2. Hydraulic compensation occupies less space, while mechanical compensation will occupy more free space in both height and width.
3. With hydraulic compensation, the sheet metal cannot shift during use because the lower worktable maintains a flat state and is in contact with the surface of the bent sheet metal. The contact point between the upper beam and the sheet metal is stable when clamping, whereas mechanical compensation only takes effect after bending and may produce unpredictable errors.
4. Hydraulic compensation can be adjusted even when the workpiece is not removed, which is not possible with mechanical compensation.

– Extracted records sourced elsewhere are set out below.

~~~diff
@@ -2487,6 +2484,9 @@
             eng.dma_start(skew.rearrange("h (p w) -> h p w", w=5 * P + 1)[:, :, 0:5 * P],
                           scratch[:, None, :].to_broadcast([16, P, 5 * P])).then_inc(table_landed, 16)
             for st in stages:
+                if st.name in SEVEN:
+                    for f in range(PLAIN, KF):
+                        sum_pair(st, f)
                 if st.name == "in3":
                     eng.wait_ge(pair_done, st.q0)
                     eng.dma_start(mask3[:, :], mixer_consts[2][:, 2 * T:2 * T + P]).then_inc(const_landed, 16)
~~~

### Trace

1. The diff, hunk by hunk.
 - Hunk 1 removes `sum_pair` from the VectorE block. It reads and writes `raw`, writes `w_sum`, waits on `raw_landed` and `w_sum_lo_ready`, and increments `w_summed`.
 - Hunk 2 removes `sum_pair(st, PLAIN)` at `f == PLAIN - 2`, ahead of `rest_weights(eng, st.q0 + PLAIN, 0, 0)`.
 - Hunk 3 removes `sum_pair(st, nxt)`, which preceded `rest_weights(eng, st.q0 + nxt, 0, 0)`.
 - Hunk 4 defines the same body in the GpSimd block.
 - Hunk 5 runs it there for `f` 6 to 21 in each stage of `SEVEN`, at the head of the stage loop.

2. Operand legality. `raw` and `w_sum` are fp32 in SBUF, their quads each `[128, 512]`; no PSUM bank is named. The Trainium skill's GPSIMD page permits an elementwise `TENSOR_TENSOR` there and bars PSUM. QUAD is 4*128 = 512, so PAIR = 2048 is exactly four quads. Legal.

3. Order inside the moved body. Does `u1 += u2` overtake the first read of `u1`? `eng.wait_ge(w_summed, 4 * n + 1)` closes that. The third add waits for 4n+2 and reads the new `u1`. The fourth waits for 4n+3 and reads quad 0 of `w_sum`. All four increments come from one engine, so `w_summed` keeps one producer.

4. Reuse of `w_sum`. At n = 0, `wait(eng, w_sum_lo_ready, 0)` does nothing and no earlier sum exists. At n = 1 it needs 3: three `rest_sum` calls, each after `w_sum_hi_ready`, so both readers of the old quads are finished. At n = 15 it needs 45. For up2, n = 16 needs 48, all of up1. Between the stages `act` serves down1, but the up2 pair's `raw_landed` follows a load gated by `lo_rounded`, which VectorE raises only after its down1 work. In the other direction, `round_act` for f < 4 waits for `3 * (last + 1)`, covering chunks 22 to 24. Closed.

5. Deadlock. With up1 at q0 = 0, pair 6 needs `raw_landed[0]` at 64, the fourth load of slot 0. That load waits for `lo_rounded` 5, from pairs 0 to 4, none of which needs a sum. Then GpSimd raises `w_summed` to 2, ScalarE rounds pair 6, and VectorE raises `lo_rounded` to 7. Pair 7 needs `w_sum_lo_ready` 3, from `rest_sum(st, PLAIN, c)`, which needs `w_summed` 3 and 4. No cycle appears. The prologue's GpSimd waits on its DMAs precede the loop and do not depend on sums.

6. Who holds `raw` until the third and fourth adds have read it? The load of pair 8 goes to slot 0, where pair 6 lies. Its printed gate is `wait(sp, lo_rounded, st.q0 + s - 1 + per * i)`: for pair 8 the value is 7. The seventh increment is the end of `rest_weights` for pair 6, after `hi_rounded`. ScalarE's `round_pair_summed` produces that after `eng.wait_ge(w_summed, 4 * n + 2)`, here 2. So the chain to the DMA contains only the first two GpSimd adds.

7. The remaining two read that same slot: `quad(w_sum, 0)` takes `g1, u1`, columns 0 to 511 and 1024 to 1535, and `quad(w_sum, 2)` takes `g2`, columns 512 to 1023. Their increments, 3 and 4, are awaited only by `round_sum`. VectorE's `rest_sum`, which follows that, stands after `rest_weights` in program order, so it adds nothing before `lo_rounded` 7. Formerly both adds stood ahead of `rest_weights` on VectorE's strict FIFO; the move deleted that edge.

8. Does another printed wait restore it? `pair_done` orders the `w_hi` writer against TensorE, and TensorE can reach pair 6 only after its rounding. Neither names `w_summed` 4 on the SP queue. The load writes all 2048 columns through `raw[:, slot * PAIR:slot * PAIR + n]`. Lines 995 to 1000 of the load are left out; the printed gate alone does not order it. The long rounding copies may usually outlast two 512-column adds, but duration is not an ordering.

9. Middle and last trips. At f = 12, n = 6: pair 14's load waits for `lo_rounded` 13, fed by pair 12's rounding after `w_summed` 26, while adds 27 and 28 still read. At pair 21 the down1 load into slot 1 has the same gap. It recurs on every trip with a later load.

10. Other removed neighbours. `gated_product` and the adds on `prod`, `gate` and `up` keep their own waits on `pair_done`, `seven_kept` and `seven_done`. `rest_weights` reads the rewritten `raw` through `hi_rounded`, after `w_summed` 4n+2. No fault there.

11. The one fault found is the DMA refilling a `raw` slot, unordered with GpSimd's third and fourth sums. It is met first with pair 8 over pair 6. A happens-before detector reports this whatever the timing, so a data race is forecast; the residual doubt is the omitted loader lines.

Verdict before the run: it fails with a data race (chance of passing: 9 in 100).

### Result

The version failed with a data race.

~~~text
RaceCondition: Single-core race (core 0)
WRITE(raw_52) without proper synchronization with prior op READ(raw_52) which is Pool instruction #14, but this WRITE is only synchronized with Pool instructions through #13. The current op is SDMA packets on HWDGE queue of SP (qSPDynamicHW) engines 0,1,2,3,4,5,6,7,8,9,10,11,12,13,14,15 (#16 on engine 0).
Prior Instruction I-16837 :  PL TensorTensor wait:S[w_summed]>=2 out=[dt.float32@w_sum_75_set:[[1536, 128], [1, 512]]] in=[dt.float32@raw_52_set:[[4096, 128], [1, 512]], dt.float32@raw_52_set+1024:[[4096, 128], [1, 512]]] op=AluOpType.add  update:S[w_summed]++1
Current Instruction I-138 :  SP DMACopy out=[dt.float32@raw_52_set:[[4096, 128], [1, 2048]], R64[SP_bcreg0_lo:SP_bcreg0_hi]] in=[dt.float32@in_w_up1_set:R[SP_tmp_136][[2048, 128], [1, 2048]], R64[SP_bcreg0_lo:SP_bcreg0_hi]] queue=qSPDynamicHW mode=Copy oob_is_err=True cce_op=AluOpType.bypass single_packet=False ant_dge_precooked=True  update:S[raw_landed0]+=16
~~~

2. Advantages of mechanical compensation:
1. Mechanical compensation offers long-term stability, reducing the maintenance difficulty and frequency of hydraulic compensation (e.g., due to seal damage causing oil leakage) over the lifespan of the machine tool.
2. Because there are more compensation points, mechanical compensation can achieve precise deflection compensation along the entire length of the worktable, allowing the bending machine to achieve linear compensation during operation and improve the bending effect of the workpiece.
3. Mechanical compensation uses a linear scale to measure the position of the return signal, serving as a numerical control axis for digital control, making the compensation value more precise.